* **EXERCISE**: Below are some entries. Copy each line in them that holds "stood".

* **EXCERPTED DATA**:

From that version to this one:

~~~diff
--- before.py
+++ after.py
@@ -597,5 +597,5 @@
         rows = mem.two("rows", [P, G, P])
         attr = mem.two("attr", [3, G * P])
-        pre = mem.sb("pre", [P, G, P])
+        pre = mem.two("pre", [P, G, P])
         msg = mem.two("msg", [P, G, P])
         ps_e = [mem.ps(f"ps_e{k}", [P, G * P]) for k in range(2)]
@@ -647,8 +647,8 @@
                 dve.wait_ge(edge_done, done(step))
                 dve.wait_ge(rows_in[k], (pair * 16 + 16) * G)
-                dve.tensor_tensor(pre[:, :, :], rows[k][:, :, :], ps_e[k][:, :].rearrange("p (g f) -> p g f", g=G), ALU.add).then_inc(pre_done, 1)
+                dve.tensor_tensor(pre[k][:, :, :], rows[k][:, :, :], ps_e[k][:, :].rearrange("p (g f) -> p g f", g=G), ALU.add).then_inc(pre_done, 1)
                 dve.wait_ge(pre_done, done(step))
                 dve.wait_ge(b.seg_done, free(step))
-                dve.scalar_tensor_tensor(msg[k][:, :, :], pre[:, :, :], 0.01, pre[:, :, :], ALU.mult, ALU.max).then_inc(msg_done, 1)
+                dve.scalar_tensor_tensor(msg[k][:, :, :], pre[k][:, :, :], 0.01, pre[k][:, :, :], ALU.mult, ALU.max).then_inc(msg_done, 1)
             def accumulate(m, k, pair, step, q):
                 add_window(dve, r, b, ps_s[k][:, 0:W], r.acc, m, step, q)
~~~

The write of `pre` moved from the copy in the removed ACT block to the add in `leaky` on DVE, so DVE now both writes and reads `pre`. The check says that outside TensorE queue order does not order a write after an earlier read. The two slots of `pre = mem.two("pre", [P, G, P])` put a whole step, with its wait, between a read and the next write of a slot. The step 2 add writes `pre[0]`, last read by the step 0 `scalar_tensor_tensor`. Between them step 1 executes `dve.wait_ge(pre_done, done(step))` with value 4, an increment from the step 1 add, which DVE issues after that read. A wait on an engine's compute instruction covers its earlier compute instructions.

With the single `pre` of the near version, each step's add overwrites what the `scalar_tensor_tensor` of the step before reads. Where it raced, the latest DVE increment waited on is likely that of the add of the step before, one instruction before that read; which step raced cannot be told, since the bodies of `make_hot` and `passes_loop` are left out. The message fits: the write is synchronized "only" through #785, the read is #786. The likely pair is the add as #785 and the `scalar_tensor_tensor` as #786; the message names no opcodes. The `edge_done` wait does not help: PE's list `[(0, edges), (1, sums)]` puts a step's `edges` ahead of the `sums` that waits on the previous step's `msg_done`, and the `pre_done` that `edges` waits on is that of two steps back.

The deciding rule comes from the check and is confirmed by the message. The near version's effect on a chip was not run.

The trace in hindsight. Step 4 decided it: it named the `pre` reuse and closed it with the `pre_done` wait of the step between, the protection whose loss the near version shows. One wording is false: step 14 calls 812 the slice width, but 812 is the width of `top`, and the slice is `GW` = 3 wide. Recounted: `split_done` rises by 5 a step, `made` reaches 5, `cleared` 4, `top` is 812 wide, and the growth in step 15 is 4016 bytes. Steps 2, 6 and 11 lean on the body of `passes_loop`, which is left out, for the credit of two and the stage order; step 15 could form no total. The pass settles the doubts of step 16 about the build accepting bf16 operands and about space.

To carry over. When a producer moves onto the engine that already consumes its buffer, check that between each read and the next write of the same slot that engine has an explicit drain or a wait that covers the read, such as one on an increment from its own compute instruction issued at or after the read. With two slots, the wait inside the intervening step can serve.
==
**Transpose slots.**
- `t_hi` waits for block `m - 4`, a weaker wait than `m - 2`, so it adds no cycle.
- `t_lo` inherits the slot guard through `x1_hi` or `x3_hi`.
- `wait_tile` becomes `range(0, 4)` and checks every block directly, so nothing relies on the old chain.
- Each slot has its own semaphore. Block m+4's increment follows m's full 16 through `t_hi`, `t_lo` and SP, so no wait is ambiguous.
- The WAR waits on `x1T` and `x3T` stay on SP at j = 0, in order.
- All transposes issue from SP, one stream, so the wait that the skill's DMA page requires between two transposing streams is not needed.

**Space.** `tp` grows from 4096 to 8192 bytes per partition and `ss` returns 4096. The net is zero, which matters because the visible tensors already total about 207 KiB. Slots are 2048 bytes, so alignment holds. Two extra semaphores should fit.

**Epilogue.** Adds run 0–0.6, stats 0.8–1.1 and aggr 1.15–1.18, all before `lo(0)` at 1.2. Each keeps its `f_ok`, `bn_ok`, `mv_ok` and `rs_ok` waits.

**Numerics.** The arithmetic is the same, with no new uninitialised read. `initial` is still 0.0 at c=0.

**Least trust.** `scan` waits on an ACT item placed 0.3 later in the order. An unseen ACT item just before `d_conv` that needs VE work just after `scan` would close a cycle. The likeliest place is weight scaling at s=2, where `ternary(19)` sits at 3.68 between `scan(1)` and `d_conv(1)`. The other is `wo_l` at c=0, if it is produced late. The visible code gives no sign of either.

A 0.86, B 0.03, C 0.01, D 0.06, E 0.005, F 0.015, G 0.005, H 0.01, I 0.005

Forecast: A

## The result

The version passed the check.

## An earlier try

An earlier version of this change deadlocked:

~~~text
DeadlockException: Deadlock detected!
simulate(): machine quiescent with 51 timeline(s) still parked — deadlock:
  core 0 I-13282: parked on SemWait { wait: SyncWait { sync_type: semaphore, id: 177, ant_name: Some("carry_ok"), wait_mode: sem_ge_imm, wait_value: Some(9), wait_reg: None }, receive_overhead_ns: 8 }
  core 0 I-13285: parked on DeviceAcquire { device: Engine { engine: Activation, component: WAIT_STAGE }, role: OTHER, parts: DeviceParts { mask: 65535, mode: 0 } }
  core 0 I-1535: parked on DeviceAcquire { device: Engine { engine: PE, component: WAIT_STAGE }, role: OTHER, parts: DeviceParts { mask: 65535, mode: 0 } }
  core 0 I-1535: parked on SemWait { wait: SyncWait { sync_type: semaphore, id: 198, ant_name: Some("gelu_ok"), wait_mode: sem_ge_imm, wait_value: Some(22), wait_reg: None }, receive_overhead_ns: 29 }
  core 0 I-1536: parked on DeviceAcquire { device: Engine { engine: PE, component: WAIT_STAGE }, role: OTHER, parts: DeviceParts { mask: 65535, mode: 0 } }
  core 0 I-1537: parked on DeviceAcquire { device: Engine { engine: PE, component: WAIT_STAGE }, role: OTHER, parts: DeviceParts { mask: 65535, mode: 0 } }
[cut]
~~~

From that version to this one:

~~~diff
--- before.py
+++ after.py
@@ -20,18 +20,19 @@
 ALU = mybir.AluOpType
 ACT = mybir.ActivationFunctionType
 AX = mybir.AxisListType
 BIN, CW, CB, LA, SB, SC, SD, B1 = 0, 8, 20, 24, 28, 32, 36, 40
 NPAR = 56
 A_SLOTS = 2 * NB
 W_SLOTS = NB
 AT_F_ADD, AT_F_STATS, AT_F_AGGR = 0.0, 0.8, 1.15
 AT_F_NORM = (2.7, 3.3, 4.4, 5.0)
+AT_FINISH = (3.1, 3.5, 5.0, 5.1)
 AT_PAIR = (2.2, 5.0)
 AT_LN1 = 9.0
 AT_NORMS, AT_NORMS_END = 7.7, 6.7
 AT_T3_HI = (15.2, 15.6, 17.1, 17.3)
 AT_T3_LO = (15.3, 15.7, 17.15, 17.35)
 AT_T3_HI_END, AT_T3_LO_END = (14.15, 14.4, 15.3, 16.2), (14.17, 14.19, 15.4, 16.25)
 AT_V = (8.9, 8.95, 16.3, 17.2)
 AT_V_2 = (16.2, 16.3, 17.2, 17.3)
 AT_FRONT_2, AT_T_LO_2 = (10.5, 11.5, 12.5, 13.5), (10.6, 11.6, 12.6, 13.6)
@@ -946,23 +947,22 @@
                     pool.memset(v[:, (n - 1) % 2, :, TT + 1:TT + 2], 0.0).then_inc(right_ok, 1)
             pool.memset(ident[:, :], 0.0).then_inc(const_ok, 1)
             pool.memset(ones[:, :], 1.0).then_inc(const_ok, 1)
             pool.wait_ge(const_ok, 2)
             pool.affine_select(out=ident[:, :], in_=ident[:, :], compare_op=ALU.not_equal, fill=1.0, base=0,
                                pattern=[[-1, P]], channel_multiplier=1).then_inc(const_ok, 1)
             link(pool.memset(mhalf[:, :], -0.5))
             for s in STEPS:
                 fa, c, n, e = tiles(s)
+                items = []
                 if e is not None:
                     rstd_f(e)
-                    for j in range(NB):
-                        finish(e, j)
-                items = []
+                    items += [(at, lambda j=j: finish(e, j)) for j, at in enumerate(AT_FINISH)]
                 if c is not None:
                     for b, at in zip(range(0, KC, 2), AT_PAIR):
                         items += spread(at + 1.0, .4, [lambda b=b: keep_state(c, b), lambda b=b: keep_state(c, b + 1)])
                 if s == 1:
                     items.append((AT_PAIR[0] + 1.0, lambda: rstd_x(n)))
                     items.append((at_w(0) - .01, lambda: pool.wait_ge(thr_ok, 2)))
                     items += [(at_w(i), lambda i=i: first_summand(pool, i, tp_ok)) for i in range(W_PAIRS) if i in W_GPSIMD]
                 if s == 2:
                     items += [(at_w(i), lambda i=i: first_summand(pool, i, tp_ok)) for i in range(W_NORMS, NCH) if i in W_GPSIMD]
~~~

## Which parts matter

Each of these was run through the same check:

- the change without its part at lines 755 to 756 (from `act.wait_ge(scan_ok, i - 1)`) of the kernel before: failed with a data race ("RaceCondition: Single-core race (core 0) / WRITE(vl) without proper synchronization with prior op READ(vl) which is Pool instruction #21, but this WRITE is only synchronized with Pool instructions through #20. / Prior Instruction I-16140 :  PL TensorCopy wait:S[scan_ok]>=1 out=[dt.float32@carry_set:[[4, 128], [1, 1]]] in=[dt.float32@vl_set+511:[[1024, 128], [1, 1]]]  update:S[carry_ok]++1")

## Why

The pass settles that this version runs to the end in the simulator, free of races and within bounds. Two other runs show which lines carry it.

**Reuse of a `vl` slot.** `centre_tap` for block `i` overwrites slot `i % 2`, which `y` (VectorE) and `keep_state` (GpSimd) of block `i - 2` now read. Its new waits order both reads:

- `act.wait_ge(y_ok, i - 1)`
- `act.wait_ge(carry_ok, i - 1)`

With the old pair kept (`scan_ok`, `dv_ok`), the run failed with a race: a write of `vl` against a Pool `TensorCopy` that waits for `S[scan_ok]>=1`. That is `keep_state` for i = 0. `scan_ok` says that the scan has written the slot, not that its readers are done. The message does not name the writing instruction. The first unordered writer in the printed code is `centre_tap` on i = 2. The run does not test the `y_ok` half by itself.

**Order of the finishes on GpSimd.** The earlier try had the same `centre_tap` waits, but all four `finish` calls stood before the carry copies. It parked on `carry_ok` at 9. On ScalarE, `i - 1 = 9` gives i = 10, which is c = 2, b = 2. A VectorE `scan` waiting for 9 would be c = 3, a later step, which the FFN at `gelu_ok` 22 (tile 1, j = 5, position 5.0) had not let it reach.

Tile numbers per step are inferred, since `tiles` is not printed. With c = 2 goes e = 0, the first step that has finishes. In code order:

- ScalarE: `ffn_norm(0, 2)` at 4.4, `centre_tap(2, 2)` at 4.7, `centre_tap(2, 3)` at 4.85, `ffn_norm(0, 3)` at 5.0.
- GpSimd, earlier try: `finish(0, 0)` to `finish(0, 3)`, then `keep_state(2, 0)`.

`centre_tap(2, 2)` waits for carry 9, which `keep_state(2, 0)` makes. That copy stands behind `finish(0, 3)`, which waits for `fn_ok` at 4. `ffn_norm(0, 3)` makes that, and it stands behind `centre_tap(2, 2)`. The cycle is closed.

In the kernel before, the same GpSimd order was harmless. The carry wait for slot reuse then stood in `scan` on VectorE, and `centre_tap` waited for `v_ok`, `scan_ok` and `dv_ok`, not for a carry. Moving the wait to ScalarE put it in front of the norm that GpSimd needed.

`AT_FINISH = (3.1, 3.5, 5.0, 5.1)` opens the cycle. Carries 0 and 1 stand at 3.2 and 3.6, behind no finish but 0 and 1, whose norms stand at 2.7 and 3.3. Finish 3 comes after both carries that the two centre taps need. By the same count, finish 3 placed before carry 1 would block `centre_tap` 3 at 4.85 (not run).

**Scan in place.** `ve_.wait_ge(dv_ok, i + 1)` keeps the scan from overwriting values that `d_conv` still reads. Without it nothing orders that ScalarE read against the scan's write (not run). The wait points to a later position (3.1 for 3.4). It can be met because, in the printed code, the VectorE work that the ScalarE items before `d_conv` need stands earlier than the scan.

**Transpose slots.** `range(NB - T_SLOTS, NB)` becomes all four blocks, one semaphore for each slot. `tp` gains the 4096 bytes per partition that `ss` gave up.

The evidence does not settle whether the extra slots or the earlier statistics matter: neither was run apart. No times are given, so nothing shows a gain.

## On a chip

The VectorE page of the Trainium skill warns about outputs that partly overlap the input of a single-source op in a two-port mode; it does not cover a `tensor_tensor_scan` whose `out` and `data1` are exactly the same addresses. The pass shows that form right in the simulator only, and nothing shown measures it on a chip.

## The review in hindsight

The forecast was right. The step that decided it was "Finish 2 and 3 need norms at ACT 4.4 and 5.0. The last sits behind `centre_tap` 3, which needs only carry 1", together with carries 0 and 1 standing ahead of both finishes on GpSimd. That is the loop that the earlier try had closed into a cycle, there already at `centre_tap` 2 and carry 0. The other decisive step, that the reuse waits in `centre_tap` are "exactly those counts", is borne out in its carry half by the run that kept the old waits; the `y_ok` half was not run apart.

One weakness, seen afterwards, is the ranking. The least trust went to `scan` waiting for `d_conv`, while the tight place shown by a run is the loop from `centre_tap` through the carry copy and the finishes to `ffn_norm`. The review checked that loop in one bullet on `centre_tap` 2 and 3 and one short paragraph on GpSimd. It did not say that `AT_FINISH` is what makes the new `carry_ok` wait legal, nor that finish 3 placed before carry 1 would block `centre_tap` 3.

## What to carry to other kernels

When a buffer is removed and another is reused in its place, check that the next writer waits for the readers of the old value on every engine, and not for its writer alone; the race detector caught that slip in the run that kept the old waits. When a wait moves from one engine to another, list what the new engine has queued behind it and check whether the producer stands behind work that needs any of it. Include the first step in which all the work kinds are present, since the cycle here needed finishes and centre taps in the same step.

* **ANSWER SECTION**:
**Order of the finishes on GpSimd.** The earlier try had the same `centre_tap` waits, but all four `finish` calls stood before the carry copies. It parked on `carry_ok` at 9. On ScalarE, `i - 1 = 9` gives i = 10, which is c = 2, b = 2. A VectorE `scan` waiting for 9 would be c = 3, a later step, which the FFN at `gelu_ok` 22 (tile 1, j = 5, position 5.0) had not let it reach.
In the kernel before, the same GpSimd order was harmless. The carry wait for slot reuse then stood in `scan` on VectorE, and `centre_tap` waited for `v_ok`, `scan_ok` and `dv_ok`, not for a carry. Moving the wait to ScalarE put it in front of the norm that GpSimd needed.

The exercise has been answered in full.